Salvo Pelé y el resto de los señores mayores, la nueva generación no siente esta oportunidad como una revancha del Maracanazo de 1950. Y por primera vez en mucho tiempo tienen más confianza en un entrenador (Felipao) que en el equipo. Es como podría suceder en los últimos tiempos con Ramón Díaz en River y Carlos Bianchi en Boca. Y no quieren perder una final contra la Argentina por nada del mundo. Al respecto, hay una publicidad en la TV, de www.Bomnegocio.com, que simboliza la rivalidad. Se trata de una página para vender productos u objetos que uno ya no usa. El mensaje es "Si uno tiene algo viejo, aburrido o antiguo, hágalo negocio". Entonces aparece en la TV un grupo de tres amigos con la camiseta de Brasil, dispuestos a ver un partido del equipo de Felipao en el Mundial y, de repente, un sillón viejo con la cara de Maradona les empieza a hablar: "Nosotros somos los mejores, ay Madre mía!". Hasta que uno de los chicos publica, vende el sillón y se libra del objeto y de Maradona, cargando con la Argentina.
La fiesta inaugural estará protagonizada por 600 bailarines, entre acróbatas, capoeiristas y muchos más protagonistas mientras suena "We Are One", la canción oficial del Mundial, que estará a cargo de Pitbull, Jennifer López, Claudia Leitte y Olodum.
La cita de hoy será desde las 15.15, en el estadio Arena Corinthians. "La ceremonia inaugural es un homenaje a Brasil y a sus tesoros: la naturaleza, la gente y el fútbol. La emoción que hay aquí es espectacular, todos están motivados. A veces se notan el cansancio, el calor, las repeticiones, pero todos conservan la sonrisa en el rostro", señaló la directora artística del espectáculo, la belga Daphné Cornez.

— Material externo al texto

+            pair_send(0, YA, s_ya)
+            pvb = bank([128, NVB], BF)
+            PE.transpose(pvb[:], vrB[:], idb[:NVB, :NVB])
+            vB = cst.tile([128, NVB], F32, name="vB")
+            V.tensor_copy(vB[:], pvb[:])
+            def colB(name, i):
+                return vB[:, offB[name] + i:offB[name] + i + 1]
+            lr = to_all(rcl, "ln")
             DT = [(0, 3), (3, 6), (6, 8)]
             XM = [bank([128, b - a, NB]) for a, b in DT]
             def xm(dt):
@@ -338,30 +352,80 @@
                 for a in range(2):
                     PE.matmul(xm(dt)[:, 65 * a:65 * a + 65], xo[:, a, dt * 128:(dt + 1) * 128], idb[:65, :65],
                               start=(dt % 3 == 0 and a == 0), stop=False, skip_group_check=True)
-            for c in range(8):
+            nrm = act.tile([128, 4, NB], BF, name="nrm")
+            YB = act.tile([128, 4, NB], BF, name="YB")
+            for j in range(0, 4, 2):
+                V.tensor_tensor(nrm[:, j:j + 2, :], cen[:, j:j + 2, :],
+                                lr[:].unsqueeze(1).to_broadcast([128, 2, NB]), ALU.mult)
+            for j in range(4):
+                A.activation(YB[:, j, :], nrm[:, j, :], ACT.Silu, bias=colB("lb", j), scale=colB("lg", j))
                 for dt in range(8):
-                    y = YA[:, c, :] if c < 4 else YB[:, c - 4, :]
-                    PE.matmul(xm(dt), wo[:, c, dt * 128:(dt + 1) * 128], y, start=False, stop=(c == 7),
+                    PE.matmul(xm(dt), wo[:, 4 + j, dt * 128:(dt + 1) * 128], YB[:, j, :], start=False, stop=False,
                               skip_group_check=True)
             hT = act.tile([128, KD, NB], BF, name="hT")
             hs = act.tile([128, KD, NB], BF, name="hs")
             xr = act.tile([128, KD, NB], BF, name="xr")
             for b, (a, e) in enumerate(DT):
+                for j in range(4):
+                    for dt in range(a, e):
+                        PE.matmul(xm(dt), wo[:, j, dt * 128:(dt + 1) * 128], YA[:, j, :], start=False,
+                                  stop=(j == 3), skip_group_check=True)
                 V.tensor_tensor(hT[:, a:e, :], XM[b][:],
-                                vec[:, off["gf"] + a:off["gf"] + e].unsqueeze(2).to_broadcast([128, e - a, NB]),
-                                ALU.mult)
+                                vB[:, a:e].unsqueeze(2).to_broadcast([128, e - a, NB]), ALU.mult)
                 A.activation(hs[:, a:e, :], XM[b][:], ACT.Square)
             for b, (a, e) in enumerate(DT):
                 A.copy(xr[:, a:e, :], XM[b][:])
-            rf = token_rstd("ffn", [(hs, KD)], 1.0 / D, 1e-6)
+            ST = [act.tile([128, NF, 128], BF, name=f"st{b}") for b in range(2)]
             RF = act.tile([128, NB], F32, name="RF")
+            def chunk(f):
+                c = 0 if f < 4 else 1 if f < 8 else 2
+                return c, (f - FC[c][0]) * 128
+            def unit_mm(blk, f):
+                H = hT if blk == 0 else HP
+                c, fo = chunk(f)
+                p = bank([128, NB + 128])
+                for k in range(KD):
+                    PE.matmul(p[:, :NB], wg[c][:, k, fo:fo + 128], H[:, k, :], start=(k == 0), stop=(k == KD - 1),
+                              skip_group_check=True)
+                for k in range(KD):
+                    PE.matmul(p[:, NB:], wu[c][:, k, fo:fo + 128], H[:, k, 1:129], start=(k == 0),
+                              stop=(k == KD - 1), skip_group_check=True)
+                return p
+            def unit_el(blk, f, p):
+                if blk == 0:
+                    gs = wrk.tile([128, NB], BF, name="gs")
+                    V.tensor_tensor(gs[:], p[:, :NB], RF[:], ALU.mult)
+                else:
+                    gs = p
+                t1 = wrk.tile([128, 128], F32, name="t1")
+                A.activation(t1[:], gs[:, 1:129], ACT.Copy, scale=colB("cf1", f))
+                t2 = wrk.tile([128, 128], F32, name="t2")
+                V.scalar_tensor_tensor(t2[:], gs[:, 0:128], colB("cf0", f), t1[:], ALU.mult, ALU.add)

"La representación artística tiene como elemento principal una pelota central de LED que cuenta con más de 90.000 clústeres con 7000 nits de luminosidad y que se mueve durante los 25 minutos que durará el espectáculo", agregó gente de la organización. La ceremonia contará con la presencia de 65.000 espectadores, incluyendo a la presidenta Dilma Rousseff, y otros 20 jefes de Estado, pero también será retransmitida televisivamente a más de 200 países.

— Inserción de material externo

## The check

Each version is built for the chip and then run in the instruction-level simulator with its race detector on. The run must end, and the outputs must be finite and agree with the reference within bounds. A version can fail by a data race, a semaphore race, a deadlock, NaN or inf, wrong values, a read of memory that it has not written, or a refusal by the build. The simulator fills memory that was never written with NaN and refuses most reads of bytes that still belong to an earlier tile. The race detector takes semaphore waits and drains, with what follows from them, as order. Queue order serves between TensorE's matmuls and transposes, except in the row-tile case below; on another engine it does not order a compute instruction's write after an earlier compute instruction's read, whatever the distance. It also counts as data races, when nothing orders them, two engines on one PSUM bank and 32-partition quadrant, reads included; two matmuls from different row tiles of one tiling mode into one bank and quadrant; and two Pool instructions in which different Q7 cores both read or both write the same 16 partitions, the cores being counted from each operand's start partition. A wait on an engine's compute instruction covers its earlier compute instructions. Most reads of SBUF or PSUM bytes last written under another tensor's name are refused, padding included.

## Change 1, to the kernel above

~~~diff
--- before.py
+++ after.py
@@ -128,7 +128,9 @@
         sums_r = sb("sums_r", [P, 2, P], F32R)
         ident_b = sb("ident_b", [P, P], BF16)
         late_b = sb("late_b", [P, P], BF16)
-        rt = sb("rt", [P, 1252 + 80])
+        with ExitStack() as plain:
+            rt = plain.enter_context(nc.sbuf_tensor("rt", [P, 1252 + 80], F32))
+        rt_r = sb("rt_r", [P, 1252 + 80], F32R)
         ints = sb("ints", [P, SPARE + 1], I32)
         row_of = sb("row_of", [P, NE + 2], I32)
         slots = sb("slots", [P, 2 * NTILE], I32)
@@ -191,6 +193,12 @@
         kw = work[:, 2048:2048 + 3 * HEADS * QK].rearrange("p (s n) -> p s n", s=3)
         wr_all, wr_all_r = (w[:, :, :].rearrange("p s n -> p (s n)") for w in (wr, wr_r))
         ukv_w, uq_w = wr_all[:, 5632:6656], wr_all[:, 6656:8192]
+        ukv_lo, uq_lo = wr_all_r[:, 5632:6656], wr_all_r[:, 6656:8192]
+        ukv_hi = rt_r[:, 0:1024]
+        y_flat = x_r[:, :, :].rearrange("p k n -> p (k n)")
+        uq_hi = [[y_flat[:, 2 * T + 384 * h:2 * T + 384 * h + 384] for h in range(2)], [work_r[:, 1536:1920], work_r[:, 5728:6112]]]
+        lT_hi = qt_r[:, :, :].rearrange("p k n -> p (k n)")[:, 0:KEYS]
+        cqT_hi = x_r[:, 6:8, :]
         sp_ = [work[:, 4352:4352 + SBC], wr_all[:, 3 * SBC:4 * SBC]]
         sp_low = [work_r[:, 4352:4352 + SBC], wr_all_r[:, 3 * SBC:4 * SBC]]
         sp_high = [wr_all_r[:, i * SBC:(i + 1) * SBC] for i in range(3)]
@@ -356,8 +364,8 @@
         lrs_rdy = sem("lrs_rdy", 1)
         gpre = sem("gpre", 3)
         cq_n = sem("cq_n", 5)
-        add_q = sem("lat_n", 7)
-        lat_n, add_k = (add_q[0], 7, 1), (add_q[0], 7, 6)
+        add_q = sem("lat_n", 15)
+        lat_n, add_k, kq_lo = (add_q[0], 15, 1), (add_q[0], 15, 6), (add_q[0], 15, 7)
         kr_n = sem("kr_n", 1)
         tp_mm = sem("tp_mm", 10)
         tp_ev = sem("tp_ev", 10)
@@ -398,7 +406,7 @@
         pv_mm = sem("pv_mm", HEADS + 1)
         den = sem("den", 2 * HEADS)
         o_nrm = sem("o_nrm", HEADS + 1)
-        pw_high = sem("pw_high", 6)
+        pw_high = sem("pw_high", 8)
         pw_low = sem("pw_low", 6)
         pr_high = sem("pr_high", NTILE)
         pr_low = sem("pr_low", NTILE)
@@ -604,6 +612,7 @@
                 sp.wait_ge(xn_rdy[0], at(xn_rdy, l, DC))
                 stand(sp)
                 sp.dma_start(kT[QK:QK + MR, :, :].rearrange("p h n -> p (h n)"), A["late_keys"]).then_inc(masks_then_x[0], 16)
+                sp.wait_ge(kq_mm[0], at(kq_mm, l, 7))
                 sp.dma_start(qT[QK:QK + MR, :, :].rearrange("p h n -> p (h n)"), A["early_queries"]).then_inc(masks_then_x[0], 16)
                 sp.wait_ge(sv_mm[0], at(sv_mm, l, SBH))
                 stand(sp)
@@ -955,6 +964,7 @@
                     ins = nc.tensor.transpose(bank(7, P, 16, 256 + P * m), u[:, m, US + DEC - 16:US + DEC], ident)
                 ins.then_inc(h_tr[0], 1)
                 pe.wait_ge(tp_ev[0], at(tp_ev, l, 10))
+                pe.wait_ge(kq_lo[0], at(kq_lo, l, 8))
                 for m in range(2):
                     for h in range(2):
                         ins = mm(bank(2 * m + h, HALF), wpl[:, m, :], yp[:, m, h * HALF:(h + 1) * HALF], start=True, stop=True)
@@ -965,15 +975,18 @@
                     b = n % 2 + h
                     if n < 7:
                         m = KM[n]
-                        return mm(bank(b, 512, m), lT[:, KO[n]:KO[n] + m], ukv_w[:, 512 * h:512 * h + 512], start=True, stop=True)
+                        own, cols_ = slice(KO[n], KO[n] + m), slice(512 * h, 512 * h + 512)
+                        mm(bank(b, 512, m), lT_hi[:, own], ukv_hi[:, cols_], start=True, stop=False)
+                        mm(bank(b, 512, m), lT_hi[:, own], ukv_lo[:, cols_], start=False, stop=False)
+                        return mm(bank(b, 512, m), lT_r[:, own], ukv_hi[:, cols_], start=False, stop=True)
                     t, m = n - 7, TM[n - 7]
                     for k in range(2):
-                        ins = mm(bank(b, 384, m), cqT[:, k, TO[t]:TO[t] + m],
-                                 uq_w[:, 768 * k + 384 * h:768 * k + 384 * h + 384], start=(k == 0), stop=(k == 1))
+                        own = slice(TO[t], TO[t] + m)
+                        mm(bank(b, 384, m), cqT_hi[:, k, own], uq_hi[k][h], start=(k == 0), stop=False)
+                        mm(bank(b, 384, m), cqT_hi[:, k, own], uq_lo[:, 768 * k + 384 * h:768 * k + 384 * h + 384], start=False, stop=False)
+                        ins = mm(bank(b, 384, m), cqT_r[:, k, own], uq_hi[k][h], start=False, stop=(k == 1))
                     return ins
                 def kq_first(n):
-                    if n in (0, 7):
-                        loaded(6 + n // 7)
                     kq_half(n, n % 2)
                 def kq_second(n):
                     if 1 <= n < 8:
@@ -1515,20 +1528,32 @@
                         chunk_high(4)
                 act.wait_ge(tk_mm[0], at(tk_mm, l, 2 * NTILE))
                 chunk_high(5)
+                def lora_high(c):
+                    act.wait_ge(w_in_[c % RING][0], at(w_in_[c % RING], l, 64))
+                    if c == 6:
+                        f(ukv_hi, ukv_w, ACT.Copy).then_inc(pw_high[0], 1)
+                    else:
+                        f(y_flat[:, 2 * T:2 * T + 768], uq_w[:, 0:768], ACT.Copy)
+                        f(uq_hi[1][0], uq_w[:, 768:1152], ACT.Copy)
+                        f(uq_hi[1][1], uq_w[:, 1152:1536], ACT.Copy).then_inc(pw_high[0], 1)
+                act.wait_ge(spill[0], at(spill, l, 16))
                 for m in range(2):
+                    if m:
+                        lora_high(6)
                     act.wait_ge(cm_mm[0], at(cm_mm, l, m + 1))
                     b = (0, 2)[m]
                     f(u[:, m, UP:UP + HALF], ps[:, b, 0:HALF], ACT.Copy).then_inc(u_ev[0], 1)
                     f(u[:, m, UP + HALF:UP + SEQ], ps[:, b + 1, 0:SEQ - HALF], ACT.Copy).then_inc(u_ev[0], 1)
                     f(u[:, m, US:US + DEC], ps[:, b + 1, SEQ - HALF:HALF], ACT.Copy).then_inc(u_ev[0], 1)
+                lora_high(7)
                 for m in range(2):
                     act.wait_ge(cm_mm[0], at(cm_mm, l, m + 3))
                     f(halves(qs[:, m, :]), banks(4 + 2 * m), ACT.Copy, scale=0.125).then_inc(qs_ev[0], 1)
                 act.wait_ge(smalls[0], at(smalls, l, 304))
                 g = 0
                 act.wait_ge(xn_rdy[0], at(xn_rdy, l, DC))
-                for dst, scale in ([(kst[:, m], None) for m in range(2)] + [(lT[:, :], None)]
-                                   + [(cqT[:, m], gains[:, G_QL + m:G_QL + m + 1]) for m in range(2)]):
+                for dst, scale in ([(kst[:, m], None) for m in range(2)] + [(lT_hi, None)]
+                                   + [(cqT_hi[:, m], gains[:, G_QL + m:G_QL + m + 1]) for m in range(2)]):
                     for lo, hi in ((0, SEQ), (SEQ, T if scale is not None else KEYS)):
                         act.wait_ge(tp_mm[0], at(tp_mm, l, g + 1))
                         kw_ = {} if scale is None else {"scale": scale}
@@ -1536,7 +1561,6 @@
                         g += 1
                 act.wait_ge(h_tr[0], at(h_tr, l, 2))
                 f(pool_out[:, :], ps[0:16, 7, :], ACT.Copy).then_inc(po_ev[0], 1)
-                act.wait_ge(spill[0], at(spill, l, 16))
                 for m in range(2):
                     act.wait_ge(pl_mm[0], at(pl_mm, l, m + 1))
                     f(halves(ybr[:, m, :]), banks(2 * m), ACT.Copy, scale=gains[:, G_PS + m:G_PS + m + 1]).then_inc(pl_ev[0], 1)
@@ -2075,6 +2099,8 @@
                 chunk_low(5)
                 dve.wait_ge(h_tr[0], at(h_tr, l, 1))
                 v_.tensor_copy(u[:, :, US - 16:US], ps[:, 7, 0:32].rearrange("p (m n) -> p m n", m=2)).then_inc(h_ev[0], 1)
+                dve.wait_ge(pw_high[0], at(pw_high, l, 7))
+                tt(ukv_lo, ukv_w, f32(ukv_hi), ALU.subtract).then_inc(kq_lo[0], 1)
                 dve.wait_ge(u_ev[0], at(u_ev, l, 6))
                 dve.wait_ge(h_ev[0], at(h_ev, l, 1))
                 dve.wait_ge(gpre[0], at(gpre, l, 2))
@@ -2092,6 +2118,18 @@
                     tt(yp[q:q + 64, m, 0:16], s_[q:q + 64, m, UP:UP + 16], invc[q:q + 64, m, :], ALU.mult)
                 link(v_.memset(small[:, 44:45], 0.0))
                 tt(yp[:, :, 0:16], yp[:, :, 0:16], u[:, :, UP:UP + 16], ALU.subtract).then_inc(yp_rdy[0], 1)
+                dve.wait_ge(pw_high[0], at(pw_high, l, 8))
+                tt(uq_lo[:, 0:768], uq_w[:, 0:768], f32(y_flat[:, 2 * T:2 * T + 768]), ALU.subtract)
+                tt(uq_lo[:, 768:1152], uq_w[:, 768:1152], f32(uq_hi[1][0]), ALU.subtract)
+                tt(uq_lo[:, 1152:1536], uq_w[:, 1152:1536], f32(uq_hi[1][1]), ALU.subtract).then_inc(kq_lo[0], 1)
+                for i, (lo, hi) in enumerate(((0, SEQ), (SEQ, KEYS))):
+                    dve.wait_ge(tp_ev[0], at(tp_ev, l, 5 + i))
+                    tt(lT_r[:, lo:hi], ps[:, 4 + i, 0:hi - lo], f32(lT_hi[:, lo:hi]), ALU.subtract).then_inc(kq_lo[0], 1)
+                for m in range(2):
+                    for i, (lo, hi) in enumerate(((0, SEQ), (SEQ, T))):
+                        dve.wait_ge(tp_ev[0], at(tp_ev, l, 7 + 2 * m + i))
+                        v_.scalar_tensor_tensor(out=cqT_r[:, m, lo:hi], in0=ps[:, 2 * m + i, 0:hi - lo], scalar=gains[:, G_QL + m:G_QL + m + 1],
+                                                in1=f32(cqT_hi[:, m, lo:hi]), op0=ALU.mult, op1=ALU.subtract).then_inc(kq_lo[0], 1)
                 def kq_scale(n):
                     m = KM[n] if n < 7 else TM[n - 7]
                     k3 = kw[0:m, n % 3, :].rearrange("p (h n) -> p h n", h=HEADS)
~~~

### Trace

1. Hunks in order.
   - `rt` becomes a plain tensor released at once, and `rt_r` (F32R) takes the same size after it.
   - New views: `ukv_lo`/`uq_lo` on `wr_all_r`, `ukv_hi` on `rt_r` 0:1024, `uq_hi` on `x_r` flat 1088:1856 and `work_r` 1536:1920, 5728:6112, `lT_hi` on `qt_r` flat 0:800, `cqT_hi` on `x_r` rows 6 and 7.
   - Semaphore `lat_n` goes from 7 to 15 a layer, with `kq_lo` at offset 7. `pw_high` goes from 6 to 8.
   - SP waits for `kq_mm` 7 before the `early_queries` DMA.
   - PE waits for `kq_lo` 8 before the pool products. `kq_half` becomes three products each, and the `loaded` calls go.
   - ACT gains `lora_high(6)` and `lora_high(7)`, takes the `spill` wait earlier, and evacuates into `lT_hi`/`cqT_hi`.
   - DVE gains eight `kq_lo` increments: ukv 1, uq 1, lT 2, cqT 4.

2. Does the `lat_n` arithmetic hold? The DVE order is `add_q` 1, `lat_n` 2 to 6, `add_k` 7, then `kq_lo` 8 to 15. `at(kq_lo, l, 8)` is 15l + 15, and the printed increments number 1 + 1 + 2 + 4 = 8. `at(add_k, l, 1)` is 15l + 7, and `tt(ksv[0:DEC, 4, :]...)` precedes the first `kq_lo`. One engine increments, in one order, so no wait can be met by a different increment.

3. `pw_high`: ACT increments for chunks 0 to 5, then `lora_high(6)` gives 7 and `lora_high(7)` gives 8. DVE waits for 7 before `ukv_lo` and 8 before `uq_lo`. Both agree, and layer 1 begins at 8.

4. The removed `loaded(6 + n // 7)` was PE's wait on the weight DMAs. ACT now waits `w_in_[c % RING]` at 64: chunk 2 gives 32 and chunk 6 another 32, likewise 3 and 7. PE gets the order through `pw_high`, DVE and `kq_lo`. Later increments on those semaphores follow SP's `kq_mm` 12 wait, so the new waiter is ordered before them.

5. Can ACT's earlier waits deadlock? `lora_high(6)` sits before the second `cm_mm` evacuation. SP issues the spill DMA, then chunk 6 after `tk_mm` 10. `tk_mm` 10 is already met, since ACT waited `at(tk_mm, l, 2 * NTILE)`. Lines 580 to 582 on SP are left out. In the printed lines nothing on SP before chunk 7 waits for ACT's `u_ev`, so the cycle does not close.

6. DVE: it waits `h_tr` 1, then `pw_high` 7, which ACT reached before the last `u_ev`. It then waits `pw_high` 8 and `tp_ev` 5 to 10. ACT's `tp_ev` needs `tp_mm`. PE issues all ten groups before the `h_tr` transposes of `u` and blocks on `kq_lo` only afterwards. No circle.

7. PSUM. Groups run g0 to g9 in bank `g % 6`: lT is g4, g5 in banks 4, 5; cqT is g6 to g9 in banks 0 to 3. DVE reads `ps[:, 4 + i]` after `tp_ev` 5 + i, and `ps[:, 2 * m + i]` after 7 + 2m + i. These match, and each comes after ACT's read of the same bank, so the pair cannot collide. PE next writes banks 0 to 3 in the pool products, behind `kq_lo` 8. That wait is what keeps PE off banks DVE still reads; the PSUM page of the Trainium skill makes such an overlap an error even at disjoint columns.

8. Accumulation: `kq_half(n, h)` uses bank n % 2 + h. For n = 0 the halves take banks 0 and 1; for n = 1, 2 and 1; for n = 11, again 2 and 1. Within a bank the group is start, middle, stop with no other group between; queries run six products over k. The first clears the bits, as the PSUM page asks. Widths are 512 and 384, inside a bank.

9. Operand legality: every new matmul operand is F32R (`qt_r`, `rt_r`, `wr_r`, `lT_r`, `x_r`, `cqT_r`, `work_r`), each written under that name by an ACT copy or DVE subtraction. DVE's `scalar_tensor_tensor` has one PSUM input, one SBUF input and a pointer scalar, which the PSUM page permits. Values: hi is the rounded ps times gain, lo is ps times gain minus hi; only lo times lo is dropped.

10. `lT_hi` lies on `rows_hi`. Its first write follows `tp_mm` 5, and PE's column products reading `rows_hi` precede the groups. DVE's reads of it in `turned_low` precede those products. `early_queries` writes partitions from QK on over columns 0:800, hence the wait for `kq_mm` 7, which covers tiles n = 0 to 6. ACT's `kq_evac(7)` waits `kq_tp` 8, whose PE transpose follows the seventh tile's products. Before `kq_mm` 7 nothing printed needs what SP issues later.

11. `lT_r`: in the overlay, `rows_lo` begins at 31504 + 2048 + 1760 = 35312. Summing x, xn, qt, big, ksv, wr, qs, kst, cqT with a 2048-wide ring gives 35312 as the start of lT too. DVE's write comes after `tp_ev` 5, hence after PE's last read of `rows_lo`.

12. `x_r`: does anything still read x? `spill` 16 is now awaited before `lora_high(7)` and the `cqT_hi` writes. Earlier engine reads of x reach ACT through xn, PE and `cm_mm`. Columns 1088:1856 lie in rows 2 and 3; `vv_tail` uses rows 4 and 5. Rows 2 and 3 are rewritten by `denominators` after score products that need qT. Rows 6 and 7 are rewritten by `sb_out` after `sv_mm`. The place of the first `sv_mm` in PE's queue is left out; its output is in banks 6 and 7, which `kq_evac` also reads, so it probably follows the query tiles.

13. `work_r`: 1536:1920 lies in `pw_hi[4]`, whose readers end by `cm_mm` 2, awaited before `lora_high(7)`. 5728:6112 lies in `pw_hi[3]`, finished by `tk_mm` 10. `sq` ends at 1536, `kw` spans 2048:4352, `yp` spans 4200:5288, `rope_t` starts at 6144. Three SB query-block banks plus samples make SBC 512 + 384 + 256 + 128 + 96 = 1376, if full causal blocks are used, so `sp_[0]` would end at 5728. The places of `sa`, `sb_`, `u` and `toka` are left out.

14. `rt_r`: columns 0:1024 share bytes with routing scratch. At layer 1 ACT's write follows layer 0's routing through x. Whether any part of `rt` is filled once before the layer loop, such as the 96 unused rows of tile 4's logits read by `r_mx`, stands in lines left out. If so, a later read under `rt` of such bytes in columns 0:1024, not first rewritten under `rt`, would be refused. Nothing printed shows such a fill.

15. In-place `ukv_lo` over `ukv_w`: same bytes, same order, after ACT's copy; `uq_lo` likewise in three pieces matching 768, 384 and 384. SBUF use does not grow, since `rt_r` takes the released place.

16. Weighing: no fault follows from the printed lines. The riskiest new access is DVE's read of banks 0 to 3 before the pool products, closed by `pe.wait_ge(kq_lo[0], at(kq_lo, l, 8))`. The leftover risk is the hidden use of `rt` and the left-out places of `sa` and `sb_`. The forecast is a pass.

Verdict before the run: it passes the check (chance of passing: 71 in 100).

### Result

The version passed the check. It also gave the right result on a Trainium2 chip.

En lo que respecta a Croacia, Ivan Mocinic quedó fuera de la Copa del Mundo luego de no recuperarse de una recurrente lesión de tobillo, dijo el entrenador Niko Kovac. Lo reemplazará en la lista con el mediocampista Milan Badelj.
Un día antes todavía siguen retocando arreglos finales en el estadio Arena Corinthians, cuya inversión total para la construcción fue de más de 450 millones de dólares. Los hombres con cascos trabajan en algunos sectores de las tribunas. En el campo de juego se termina de ajustar las planchas de pasto, se afirman los arcos, se tensan las redes. En las máquinas controladoras de las computadoras, sorprendieron las bandejas de cartón, un contraste con el dinero invertido. Afuera, en los alrededores, se termina de pintar las calles, de colocar cemento en las rampas para discapacitados. A horas del debut, y más allá de la buena predisposición de los 15.000 voluntarios, todavía hay telones por correr.
La Argentina, Brasil y Uruguay se repartieron los siete Mundiales disputados en nuestro continente. Eso se encuentra reflejado en San Pablo, en el Museo del fútbol, situado debajo de una de las tribunas de Pacaembú. Cuenta la historia del deporte enfocado en la emoción, las leyendas y la diversión, la relación entre el fútbol y el arte, el impacto del deporte en la vida de las personas y relatos en papel e imágenes de todas las Copas del Mundo. Ocupa un área de 6900 metros cuadrados. Es grande y chico al mismo tiempo, como la ilusión de cada una de las selecciones que pretenden ubicar su cuadro en la galería de los campeones.